Researchers are learning how to “read” your visual cortex
Imagine a machine that can tell from your brain activity alone, what images you’ve just seen. It sounds like something straight out of a Philip K. Dick novel.
It actually comes straight out of Berkeley’s psychology department. In an experiment described this March in Nature two subjects viewed 1,750 photographs while the research team used functional magnetic resonance imaging (fMRI) to measure the participants’ neural activity by tracking blood flow in the visual cortex. From the patterns that emerged, the researchers constructed a computational model to predict how the brain would react to any photograph. “We’re trying to build a quantitative relationship between the actual physical stimulus and the brain activity,” explains study co-author Kendrick Kay ’09, a psychology Ph.D. candidate who volunteered his own brain for the tests. (No small commitment, that—it involved spending hours immobilized inside a car-sized scanner.)
Next came the step the researchers compare to a magician’s “pick a card, any card” trick. The subjects viewed another, totally different set of photos, and the program guessed which pictures they had seen. It was remarkably accurate: correct about 90 percent of the time when choosing from a set of 120 images, and 80 percent when choosing from 1,000. The researchers extrapolated that out of a billion images (Google currently has 880 million images indexed), the computational model would be correct 20 percent of the time.

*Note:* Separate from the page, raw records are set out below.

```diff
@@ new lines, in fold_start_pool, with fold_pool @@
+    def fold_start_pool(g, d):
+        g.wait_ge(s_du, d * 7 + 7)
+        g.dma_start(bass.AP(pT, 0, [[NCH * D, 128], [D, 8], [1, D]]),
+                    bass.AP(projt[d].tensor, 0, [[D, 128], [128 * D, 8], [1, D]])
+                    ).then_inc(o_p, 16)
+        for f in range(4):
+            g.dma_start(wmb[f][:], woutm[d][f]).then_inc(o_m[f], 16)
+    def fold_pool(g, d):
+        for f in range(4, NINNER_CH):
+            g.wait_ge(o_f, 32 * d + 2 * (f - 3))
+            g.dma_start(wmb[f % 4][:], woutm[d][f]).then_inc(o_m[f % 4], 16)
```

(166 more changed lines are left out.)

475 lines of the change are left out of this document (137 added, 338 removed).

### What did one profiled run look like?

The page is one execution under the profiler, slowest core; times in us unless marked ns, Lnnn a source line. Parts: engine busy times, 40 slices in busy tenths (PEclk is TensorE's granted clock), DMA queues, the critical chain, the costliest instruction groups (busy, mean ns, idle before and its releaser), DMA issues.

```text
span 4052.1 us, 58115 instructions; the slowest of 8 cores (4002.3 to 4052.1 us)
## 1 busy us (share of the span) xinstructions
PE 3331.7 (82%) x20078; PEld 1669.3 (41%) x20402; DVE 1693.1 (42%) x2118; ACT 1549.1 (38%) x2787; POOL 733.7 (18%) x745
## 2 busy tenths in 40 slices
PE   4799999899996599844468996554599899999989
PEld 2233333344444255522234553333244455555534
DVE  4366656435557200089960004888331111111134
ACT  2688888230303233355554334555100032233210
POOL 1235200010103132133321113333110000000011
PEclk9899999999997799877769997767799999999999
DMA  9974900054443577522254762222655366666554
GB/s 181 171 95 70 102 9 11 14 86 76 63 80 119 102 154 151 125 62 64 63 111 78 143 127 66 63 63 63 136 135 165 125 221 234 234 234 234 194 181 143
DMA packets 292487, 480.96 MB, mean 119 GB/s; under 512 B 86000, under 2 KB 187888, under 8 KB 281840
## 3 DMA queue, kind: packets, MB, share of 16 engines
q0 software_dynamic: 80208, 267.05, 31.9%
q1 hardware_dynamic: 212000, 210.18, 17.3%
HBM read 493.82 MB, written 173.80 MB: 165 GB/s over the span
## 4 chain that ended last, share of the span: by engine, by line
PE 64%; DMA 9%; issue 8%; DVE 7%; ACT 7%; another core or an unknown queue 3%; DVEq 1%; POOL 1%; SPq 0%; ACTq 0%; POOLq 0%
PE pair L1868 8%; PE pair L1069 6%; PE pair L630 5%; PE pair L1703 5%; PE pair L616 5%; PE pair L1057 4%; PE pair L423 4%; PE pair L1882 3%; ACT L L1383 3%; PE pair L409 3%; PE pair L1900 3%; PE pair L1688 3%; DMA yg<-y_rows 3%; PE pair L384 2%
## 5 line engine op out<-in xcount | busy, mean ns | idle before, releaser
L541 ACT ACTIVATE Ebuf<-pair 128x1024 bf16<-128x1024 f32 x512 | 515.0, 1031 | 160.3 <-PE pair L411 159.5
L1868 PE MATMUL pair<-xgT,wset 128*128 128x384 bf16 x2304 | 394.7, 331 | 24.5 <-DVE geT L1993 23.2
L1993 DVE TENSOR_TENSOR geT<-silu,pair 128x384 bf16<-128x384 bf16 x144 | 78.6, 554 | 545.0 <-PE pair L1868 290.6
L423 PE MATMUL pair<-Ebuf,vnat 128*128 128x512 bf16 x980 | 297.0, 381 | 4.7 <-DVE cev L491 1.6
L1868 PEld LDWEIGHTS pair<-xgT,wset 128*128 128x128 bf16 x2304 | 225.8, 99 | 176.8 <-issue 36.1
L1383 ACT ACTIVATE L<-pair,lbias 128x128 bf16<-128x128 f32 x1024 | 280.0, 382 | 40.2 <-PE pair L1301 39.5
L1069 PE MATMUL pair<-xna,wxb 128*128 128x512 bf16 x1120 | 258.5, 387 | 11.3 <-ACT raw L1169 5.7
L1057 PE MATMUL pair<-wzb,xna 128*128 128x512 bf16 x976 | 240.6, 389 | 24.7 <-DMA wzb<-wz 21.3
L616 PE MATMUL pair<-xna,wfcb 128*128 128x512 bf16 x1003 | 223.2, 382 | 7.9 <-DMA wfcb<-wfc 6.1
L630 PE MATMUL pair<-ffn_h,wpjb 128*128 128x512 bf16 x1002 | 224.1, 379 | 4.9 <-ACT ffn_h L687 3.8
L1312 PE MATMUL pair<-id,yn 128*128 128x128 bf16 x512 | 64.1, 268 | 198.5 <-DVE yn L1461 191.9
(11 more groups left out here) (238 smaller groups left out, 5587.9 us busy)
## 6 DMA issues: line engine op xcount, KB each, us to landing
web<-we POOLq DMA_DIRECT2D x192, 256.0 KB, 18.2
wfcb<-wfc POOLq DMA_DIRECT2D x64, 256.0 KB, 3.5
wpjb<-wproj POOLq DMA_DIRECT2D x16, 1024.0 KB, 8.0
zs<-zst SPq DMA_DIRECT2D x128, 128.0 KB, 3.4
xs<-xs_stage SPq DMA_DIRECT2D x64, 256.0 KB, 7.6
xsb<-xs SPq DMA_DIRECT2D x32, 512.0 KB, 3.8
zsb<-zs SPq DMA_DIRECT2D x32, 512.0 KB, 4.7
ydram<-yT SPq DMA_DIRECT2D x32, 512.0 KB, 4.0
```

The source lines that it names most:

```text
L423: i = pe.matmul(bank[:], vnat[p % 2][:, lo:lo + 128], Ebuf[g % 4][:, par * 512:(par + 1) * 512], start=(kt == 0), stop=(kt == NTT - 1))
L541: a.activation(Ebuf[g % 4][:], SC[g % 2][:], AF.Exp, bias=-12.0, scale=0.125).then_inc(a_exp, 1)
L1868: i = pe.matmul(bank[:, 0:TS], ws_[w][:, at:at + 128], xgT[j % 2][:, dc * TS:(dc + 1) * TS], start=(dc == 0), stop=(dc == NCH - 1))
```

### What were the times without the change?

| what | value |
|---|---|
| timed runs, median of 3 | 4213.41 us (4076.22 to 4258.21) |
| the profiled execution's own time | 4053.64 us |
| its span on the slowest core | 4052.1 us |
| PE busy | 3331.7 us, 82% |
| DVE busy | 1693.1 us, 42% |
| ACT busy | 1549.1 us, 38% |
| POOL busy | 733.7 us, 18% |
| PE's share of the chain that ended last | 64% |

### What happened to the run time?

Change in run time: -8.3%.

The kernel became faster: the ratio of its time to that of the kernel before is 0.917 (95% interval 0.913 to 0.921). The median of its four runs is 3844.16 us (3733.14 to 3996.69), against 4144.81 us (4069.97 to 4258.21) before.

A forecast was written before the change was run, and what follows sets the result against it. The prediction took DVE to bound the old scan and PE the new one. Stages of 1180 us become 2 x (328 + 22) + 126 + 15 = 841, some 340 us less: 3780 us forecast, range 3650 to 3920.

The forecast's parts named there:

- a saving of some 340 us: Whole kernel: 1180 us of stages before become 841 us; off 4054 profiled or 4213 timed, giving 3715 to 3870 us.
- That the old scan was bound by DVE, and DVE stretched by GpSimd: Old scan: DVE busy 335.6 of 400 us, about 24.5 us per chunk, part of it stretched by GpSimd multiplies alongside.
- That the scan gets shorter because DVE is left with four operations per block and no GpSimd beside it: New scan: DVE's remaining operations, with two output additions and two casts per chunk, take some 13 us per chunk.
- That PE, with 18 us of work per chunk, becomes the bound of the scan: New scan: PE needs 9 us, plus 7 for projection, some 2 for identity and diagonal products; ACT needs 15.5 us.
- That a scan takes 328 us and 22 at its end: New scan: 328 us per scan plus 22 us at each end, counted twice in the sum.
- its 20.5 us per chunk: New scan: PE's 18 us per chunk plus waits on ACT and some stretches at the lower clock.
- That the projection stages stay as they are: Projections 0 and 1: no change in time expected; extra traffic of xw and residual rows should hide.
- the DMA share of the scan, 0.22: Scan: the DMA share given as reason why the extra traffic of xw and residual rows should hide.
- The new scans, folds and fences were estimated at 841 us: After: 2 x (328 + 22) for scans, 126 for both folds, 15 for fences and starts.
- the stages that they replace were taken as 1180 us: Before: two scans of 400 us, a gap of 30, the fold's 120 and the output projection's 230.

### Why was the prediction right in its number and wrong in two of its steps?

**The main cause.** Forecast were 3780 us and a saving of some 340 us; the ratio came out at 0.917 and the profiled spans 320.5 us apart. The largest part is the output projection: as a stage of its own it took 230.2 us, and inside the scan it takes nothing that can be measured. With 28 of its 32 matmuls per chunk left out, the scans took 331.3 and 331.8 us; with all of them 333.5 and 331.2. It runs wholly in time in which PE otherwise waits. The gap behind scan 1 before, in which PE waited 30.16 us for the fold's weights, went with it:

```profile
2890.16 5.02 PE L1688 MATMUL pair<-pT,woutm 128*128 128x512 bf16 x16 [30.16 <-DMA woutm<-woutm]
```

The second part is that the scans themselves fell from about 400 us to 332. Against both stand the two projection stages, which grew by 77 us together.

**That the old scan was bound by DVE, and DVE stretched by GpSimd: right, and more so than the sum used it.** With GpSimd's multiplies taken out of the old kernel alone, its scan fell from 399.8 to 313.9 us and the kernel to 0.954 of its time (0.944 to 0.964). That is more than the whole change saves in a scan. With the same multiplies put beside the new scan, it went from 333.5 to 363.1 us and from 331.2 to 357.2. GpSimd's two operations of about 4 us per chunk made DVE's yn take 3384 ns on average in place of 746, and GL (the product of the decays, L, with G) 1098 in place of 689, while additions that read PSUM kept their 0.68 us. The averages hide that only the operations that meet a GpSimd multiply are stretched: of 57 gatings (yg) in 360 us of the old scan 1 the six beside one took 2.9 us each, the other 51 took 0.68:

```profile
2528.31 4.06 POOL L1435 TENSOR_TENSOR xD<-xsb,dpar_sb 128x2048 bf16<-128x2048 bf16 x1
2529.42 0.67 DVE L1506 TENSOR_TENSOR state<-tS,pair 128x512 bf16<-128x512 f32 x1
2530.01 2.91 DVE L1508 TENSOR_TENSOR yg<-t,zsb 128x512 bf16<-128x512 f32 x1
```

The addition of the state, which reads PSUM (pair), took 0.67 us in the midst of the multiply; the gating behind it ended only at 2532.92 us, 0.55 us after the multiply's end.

The Berkeley study wasn’t the first of its kind, but other experiments generally used simple shapes such as grids for the visual stimuli. By contrast, the Berkeley team used grayscale photos of complex subjects: animals, people, buildings, and landscapes. Where other studies had merely categorized images the subject had seen—say, houses or tools—the Berkeley study was able to identify the precise photo that had been seen.
Although this work has been hailed as a step towards technology that could play back your visual memories, or perhaps even your dreams, Kay says that real mind-reading is probably still a century or two away. The current decoding program can’t re-draw the images people viewed; it only selects the viewed ones from an assortment. More importantly, the program can only parse what is seen by the actual eye, not the mind’s eye. More complex brain functions, such as memory, intention, and imagination, are involved in thought than in vision.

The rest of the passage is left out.